Eclipsecon Conference 2009 Eclipse

This year’s EclipseCon has drawn to a close, so what happened on the last day, and what were the overall takeaways from this year’s conference?

Keynote

Tim Wagner and Kevin McGuire gave us a memorable delivery of “Darwin amongst the IDEs” as a scripted/acted discussion between two people over a coffee. The context of the presentation was evolution; screenshots of Eclipse 1.0 and comparable Visual Studio products were shown and compared with current versions of the same. Mostly, the UI metaphor for software development hasn’t changed (although the screenshot of the IDE of the future, with an XVGA sized editor surrounded by plentiful window buttons certainly gave the audience a laugh).
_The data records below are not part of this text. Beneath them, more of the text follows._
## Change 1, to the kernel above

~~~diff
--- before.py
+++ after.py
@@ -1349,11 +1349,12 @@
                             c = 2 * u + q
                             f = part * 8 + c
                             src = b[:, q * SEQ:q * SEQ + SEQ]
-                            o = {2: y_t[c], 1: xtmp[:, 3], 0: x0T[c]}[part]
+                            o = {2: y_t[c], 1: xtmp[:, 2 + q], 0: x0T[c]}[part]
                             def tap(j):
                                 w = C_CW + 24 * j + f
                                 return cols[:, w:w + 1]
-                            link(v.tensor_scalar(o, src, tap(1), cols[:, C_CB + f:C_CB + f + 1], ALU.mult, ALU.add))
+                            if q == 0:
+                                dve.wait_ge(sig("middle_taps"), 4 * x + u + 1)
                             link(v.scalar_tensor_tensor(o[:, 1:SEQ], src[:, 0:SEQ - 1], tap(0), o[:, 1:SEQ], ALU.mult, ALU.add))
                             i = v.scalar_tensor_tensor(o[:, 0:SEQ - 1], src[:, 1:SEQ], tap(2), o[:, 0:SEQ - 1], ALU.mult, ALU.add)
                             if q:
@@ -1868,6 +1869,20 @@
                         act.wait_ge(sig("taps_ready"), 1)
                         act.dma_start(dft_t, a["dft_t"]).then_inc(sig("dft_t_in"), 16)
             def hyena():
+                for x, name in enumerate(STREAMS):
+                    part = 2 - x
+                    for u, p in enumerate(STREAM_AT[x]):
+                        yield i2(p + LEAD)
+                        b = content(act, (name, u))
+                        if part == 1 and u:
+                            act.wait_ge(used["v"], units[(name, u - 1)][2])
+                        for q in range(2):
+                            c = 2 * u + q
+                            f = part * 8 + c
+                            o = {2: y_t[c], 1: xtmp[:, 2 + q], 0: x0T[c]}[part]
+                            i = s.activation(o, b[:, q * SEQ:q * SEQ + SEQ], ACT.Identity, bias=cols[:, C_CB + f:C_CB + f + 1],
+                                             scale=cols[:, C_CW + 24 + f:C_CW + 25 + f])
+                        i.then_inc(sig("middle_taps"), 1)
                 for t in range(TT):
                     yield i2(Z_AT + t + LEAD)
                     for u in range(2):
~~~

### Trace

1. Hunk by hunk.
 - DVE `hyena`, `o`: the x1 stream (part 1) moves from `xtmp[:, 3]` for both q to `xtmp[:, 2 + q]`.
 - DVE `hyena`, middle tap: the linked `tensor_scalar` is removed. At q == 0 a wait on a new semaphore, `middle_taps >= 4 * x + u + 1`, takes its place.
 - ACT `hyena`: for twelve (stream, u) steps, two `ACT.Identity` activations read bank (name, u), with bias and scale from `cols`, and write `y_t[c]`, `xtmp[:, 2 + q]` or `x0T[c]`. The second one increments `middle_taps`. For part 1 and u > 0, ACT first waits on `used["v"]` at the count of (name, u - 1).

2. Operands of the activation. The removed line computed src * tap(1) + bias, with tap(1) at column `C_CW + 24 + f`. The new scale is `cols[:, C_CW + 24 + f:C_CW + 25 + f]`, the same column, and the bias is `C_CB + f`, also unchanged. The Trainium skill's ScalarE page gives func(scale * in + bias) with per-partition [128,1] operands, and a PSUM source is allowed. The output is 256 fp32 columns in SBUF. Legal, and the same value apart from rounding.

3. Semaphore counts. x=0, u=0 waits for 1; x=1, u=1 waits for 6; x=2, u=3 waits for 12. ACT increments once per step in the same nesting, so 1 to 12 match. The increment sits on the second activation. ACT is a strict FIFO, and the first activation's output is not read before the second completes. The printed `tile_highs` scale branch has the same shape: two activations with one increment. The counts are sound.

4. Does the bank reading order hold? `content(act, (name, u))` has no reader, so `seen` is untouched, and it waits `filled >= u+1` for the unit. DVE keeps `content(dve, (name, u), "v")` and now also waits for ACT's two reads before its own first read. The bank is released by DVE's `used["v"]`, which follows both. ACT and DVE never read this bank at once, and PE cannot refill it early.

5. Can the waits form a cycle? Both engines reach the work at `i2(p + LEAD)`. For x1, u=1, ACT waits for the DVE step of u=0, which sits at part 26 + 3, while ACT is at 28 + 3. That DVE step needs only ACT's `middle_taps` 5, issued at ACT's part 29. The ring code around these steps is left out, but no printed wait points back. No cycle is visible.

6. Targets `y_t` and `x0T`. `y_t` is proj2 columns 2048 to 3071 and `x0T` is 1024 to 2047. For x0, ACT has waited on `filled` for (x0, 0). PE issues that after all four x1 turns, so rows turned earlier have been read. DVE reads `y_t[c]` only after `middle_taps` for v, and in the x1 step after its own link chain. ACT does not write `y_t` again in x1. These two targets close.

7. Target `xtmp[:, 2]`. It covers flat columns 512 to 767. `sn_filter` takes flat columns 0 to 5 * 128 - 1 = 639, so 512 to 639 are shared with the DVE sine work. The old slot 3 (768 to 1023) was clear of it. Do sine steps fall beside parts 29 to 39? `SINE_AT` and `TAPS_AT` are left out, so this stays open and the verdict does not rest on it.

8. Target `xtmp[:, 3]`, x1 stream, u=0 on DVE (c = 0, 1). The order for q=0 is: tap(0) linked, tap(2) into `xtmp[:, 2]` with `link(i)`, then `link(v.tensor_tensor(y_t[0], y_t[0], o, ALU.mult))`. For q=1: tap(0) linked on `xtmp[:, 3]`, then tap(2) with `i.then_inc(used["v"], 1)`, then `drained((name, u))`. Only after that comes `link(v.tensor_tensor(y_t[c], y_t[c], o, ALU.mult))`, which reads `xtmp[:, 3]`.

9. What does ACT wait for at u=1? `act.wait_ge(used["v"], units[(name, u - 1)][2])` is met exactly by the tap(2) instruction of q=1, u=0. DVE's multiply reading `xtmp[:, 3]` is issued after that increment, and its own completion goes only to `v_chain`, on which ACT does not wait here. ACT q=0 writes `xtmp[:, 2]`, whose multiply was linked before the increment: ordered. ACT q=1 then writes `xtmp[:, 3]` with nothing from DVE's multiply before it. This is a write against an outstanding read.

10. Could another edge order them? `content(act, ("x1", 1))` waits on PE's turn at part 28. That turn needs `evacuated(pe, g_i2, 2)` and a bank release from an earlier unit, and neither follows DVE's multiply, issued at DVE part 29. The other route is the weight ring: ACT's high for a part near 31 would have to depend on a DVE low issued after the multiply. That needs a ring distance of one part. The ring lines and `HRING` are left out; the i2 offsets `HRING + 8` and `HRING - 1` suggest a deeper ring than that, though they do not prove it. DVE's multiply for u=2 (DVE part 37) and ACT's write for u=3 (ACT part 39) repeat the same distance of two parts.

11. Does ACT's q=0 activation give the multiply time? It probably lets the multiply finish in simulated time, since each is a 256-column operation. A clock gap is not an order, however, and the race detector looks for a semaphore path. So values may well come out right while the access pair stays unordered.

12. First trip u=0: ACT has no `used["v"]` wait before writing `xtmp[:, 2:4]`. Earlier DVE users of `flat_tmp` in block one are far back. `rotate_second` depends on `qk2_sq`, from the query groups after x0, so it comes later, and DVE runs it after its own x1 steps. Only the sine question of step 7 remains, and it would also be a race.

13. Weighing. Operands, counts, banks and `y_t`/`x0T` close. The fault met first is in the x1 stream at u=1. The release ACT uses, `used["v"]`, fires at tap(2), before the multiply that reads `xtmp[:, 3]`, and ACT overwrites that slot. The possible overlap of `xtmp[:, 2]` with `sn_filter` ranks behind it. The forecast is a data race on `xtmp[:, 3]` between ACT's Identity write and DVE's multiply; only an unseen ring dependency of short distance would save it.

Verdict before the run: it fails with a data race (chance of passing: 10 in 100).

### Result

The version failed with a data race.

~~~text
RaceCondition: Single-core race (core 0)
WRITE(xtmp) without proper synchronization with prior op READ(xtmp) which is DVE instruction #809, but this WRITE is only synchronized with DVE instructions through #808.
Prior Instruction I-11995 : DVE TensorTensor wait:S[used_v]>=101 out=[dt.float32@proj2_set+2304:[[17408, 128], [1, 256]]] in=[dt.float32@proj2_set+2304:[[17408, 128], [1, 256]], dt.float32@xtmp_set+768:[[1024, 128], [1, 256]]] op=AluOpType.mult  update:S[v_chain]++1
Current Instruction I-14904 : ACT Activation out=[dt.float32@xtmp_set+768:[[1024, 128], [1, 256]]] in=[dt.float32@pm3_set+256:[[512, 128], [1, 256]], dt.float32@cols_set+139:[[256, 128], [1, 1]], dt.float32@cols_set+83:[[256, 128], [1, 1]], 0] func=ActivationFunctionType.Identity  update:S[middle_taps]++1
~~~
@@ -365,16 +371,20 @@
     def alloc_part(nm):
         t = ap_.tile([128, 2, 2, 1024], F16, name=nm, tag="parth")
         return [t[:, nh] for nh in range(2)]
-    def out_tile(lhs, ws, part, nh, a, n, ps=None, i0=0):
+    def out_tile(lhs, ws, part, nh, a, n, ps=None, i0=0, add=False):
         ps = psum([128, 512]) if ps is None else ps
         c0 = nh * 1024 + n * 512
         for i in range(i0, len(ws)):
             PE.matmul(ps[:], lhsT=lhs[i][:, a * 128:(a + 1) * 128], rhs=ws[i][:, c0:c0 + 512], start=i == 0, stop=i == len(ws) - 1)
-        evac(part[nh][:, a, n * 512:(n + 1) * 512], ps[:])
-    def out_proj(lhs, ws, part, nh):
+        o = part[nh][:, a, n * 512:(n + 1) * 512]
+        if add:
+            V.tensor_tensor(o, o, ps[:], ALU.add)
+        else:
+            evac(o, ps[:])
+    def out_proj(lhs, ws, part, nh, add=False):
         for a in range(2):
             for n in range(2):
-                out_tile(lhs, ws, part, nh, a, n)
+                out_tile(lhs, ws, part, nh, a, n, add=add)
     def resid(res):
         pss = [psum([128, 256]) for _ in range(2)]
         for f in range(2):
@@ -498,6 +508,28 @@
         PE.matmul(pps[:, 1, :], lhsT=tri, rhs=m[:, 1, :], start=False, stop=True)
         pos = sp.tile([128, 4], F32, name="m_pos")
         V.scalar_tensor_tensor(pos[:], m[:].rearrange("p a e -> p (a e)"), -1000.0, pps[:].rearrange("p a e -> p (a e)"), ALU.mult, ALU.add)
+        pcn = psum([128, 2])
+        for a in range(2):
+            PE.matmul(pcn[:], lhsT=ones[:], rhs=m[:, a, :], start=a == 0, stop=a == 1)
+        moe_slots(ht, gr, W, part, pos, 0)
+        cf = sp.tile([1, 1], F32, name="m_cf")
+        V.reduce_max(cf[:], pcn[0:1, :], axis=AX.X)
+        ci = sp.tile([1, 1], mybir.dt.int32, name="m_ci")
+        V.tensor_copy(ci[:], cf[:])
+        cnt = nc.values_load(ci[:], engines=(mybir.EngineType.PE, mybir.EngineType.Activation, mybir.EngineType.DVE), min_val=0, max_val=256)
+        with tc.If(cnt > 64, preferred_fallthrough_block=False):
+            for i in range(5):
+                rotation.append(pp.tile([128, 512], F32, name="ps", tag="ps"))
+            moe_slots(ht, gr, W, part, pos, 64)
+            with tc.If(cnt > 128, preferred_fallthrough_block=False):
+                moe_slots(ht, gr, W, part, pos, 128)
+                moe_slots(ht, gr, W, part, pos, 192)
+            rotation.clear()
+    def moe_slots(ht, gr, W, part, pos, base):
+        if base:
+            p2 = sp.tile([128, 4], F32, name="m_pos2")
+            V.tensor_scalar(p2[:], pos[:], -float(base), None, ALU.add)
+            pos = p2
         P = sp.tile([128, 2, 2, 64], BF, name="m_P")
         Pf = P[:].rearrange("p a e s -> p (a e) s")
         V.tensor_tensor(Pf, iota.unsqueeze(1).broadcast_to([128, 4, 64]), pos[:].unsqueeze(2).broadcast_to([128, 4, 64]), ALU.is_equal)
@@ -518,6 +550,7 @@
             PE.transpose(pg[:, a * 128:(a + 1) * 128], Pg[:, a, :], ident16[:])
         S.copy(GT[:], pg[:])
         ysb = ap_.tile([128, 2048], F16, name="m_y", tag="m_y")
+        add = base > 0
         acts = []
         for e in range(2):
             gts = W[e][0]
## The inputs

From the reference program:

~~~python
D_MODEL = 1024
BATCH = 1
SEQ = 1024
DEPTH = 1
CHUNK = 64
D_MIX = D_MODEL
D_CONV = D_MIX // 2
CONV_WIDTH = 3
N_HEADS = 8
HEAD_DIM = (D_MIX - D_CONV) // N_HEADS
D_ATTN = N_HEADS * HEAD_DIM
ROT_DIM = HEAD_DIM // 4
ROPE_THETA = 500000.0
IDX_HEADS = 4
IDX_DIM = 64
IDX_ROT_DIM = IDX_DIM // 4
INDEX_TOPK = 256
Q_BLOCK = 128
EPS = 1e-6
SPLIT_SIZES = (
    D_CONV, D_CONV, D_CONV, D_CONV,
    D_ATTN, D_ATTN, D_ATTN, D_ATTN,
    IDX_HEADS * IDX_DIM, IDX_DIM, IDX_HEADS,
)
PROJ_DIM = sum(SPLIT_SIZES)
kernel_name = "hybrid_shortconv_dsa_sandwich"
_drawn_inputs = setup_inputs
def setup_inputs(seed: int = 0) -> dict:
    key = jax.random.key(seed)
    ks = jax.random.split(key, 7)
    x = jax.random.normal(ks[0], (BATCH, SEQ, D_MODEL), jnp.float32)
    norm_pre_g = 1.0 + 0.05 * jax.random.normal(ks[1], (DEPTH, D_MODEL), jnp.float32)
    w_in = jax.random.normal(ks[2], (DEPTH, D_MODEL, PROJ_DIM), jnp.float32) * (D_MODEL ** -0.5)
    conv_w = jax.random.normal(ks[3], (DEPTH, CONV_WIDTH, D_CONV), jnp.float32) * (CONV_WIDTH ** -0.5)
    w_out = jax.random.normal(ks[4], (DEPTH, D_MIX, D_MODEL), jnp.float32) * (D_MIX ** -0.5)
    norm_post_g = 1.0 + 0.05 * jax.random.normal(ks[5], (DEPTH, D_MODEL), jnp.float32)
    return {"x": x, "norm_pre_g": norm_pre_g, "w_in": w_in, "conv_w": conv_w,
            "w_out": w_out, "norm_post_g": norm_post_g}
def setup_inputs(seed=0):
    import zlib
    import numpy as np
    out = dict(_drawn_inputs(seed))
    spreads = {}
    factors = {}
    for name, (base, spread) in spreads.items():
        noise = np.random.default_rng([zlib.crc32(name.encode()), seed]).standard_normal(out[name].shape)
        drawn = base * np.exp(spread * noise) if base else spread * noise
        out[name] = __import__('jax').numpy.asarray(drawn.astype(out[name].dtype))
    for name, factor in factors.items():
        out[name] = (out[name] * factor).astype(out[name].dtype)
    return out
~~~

The point of the presentation was really one of inertia having set in with the Eclipse UI. Nature long ago tried what worked (and a whole lot of things that didn’t) but as the environment changes, new niches can appear and other ways of achieving existing goals may be met by other ways. One such event occurred when Eclipse JDT was released in 2001 – before then, commercial vendors were selling largely incompatible development tools (Borland’s JBuilder, Symantec’s Visual Café, IBM’s Visual Age). But by moving to a common denominator, the ecosystem for plugins opened up with the result that there’s many more possibilities even though commercial tools upon Eclipse still thrive. In addition, the Eclipse ecosystem space now inhabits places where the original product intention was never meant to tread; remotely editing files, debugging on hardware devices, scheduling time on the NASA Mars rovers etc.

However, even with the exploitation of the ecosystem, we’re still doing development much the same way as in the Visual Café days. Yet the processing systems of the average smartphone probably exceed those of computers at the turn of the millennium; and for the most part, the computer’s CPU goes by idly (as I write this, the computer’s CPU is idling along at 80% whilst I have an Eclipse and XCode in the background). About the only big event in Eclipse is the introduction of Mylyn, which allows for context-based filtering of the current working set to reduce the amount of data shown on the screen. That, too, has resulted in its own mini-ecosystem of connectors to different task tracking systems; and companies like TaskTop extend that same capability to day-to-day office environments like mail and calendaring.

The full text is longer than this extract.